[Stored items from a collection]
···

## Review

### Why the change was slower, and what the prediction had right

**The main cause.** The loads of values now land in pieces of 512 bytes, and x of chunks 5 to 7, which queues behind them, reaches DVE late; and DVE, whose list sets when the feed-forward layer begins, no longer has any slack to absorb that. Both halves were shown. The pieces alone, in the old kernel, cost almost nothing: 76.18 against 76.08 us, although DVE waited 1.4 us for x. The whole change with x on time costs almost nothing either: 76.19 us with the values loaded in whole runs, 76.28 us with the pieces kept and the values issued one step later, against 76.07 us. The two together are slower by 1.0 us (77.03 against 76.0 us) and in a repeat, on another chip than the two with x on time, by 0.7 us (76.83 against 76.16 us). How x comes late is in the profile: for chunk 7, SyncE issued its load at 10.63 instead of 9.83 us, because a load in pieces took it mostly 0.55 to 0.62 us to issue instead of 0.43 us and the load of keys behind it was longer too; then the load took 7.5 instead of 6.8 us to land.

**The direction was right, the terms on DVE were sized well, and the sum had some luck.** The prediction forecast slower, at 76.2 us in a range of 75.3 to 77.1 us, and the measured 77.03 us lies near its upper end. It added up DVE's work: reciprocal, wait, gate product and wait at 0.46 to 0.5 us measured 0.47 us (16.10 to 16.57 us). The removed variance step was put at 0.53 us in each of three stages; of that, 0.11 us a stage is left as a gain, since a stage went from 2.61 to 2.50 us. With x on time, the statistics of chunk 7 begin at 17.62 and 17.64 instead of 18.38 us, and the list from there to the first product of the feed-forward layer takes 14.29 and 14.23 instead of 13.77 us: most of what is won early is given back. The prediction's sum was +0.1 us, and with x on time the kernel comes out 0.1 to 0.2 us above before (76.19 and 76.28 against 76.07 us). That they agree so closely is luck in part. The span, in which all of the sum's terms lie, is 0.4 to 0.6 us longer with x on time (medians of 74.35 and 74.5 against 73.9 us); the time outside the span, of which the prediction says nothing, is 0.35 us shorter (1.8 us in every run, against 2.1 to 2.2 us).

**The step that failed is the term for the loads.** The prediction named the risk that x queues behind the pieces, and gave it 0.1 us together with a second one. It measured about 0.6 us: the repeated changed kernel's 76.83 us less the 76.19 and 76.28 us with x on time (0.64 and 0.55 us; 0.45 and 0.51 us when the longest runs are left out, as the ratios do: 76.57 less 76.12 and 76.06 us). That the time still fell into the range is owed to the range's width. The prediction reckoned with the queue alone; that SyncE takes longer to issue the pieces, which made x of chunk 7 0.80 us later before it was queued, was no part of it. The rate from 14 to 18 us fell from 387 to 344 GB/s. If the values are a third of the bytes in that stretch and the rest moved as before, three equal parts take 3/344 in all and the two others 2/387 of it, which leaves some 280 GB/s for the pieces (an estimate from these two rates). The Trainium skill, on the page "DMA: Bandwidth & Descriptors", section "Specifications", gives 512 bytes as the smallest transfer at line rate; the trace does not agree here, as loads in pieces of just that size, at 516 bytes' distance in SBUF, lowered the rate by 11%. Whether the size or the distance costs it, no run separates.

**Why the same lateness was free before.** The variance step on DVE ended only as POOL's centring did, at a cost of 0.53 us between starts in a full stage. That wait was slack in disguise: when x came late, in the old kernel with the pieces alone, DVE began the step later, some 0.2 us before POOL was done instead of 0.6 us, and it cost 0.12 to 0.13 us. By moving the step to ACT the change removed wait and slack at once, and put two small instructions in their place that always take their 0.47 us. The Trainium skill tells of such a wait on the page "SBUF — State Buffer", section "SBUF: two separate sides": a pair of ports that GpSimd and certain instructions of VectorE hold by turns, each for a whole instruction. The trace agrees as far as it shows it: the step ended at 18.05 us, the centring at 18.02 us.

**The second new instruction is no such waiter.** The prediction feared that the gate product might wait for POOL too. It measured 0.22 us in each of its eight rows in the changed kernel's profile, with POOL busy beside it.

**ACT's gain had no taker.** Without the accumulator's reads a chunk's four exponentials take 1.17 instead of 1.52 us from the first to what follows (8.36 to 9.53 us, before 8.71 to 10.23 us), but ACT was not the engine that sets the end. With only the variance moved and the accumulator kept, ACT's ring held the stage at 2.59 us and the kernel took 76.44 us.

···

Full transcription, please: every entry, exactly as written.

◆ RESPONSE TO THE TASK:
## Review

### Why the change was slower, and what the prediction had right

**The main cause.** The loads of values now land in pieces of 512 bytes, and x of chunks 5 to 7, which queues behind them, reaches DVE late; and DVE, whose list sets when the feed-forward layer begins, no longer has any slack to absorb that. Both halves were shown. The pieces alone, in the old kernel, cost almost nothing: 76.18 against 76.08 us, although DVE waited 1.4 us for x. The whole change with x on time costs almost nothing either: 76.19 us with the values loaded in whole runs, 76.28 us with the pieces kept and the values issued one step later, against 76.07 us. The two together are slower by 1.0 us (77.03 against 76.0 us) and in a repeat, on another chip than the two with x on time, by 0.7 us (76.83 against 76.16 us). How x comes late is in the profile: for chunk 7, SyncE issued its load at 10.63 instead of 9.83 us, because a load in pieces took it mostly 0.55 to 0.62 us to issue instead of 0.43 us and the load of keys behind it was longer too; then the load took 7.5 instead of 6.8 us to land.

**The direction was right, the terms on DVE were sized well, and the sum had some luck.** The prediction forecast slower, at 76.2 us in a range of 75.3 to 77.1 us, and the measured 77.03 us lies near its upper end. It added up DVE's work: reciprocal, wait, gate product and wait at 0.46 to 0.5 us measured 0.47 us (16.10 to 16.57 us). The removed variance step was put at 0.53 us in each of three stages; of that, 0.11 us a stage is left as a gain, since a stage went from 2.61 to 2.50 us. With x on time, the statistics of chunk 7 begin at 17.62 and 17.64 instead of 18.38 us, and the list from there to the first product of the feed-forward layer takes 14.29 and 14.23 instead of 13.77 us: most of what is won early is given back. The prediction's sum was +0.1 us, and with x on time the kernel comes out 0.1 to 0.2 us above before (76.19 and 76.28 against 76.07 us). That they agree so closely is luck in part. The span, in which all of the sum's terms lie, is 0.4 to 0.6 us longer with x on time (medians of 74.35 and 74.5 against 73.9 us); the time outside the span, of which the prediction says nothing, is 0.35 us shorter (1.8 us in every run, against 2.1 to 2.2 us).

**The step that failed is the term for the loads.** The prediction named the risk that x queues behind the pieces, and gave it 0.1 us together with a second one. It measured about 0.6 us: the repeated changed kernel's 76.83 us less the 76.19 and 76.28 us with x on time (0.64 and 0.55 us; 0.45 and 0.51 us when the longest runs are left out, as the ratios do: 76.57 less 76.12 and 76.06 us). That the time still fell into the range is owed to the range's width. The prediction reckoned with the queue alone; that SyncE takes longer to issue the pieces, which made x of chunk 7 0.80 us later before it was queued, was no part of it. The rate from 14 to 18 us fell from 387 to 344 GB/s. If the values are a third of the bytes in that stretch and the rest moved as before, three equal parts take 3/344 in all and the two others 2/387 of it, which leaves some 280 GB/s for the pieces (an estimate from these two rates). The Trainium skill, on the page "DMA: Bandwidth & Descriptors", section "Specifications", gives 512 bytes as the smallest transfer at line rate; the trace does not agree here, as loads in pieces of just that size, at 516 bytes' distance in SBUF, lowered the rate by 11%. Whether the size or the distance costs it, no run separates.

**Why the same lateness was free before.** The variance step on DVE ended only as POOL's centring did, at a cost of 0.53 us between starts in a full stage. That wait was slack in disguise: when x came late, in the old kernel with the pieces alone, DVE began the step later, some 0.2 us before POOL was done instead of 0.6 us, and it cost 0.12 to 0.13 us. By moving the step to ACT the change removed wait and slack at once, and put two small instructions in their place that always take their 0.47 us. The Trainium skill tells of such a wait on the page "SBUF — State Buffer", section "SBUF: two separate sides": a pair of ports that GpSimd and certain instructions of VectorE hold by turns, each for a whole instruction. The trace agrees as far as it shows it: the step ended at 18.05 us, the centring at 18.02 us.

**The second new instruction is no such waiter.** The prediction feared that the gate product might wait for POOL too. It measured 0.22 us in each of its eight rows in the changed kernel's profile, with POOL busy beside it.

**ACT's gain had no taker.** Without the accumulator's reads a chunk's four exponentials take 1.17 instead of 1.52 us from the first to what follows (8.36 to 9.53 us, before 8.71 to 10.23 us), but ACT was not the engine that sets the end. With only the variance moved and the accumulator kept, ACT's ring held the stage at 2.59 us and the kernel took 76.44 us.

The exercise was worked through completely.